* **Prompt**
What is the number of lines below that include "DEPTH"? Give that number alone.

Saved data entries
______________________________

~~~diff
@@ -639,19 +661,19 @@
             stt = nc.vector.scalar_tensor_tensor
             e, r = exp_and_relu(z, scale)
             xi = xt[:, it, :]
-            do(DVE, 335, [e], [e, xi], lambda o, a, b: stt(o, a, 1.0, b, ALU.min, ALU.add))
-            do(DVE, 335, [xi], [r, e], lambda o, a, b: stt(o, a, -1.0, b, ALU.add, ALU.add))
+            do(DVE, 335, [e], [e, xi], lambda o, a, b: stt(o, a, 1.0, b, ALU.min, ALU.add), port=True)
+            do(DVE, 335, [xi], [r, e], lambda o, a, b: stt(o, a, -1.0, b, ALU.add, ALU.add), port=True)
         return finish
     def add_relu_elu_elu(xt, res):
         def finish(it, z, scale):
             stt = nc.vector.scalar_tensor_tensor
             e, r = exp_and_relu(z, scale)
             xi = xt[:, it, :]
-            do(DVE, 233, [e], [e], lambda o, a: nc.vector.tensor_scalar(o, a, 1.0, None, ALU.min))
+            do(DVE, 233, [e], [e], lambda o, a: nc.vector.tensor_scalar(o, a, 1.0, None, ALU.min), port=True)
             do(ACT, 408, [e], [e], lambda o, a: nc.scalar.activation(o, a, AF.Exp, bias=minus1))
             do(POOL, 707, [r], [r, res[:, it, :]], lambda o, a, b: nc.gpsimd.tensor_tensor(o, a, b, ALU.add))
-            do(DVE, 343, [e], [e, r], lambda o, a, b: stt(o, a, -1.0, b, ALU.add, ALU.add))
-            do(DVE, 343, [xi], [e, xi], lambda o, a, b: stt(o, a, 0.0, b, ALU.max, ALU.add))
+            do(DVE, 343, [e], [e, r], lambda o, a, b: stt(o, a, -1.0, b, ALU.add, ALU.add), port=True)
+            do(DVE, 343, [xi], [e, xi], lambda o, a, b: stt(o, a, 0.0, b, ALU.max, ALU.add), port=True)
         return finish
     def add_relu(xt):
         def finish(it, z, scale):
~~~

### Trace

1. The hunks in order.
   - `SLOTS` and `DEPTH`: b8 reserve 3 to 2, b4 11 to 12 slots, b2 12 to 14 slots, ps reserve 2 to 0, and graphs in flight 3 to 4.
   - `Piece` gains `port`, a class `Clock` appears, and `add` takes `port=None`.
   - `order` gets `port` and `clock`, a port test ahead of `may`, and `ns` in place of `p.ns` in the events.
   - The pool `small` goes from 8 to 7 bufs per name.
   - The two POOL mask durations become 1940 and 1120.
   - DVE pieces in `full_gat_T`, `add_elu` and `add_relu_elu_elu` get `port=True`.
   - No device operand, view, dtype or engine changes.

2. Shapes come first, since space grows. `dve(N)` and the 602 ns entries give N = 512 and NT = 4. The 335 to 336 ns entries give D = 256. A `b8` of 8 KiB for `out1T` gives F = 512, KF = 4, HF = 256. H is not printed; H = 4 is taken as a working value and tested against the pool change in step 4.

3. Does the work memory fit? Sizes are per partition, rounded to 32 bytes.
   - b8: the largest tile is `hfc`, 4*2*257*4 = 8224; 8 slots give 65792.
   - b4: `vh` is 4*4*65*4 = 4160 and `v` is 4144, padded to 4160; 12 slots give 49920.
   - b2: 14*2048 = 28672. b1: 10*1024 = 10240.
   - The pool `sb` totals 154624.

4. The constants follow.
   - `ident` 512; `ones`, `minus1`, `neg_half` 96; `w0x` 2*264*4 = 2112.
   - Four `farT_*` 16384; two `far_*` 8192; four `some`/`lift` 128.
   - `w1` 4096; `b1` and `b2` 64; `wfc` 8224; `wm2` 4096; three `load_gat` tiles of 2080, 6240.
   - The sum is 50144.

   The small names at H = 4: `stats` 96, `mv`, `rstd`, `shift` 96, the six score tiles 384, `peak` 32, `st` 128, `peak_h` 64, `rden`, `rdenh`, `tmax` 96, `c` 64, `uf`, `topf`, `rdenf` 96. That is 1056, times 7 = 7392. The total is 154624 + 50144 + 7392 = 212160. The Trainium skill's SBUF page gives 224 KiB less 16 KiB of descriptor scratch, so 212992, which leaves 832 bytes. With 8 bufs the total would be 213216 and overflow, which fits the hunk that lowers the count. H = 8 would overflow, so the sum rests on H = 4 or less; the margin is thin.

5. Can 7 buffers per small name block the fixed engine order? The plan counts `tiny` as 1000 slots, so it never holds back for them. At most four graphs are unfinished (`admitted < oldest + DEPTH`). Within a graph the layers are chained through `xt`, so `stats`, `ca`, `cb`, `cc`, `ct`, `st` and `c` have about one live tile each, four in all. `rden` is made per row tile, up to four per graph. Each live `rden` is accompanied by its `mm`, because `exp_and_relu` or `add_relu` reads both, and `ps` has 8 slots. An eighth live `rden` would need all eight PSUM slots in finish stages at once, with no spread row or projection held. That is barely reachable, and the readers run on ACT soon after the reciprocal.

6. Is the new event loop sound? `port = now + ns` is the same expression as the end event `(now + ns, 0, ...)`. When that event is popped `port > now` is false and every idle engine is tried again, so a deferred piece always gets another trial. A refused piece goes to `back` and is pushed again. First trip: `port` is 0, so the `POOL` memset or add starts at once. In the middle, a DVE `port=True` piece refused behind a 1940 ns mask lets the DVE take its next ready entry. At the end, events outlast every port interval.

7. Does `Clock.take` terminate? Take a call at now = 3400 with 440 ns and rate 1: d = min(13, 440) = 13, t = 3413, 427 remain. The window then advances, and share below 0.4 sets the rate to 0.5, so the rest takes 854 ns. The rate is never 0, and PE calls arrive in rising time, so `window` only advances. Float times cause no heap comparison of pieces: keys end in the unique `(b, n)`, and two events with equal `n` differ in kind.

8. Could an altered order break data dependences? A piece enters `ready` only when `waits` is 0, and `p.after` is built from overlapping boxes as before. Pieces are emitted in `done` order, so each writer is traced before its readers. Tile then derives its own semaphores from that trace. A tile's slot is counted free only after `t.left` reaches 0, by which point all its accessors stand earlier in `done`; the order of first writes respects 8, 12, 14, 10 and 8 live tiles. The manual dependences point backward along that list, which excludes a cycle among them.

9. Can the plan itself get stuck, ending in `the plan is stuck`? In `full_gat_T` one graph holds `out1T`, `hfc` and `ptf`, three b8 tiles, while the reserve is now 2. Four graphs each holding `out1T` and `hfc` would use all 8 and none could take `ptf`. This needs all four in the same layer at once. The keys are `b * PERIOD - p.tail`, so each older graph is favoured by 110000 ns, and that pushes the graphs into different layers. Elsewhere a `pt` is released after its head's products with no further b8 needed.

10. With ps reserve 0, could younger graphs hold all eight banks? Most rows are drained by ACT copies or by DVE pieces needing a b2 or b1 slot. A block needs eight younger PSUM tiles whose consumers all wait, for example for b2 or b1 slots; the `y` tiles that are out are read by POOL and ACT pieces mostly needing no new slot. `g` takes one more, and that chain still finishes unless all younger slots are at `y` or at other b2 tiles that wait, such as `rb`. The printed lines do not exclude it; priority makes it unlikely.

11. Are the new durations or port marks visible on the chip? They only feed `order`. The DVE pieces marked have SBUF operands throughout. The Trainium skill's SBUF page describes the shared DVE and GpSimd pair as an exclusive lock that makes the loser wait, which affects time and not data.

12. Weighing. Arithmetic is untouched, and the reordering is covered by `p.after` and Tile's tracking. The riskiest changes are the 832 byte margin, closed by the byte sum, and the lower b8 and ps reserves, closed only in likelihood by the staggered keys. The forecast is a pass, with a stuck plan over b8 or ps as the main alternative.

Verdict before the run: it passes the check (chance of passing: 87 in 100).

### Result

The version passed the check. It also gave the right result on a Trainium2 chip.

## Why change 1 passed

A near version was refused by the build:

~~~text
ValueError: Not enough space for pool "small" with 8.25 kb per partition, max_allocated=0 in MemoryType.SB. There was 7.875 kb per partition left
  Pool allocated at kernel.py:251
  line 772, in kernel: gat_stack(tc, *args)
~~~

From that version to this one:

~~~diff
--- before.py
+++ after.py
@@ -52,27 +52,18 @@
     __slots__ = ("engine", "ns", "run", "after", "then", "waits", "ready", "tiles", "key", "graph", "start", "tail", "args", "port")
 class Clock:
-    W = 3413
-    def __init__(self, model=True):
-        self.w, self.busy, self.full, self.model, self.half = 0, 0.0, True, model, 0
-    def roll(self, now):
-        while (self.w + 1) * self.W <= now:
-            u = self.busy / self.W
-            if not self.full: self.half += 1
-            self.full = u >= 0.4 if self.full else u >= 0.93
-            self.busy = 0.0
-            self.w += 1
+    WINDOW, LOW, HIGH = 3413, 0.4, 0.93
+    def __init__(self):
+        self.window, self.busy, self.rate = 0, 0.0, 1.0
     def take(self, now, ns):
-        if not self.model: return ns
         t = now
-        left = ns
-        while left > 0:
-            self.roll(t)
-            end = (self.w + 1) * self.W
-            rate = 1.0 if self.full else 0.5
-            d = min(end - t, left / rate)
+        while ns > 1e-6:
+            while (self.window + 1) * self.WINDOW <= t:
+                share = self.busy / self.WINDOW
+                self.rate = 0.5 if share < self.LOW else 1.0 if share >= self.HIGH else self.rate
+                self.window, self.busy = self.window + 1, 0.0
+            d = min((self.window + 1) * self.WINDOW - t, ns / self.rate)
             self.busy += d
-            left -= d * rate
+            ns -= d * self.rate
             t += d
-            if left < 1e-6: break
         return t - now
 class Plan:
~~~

______________________________

* **Result**
2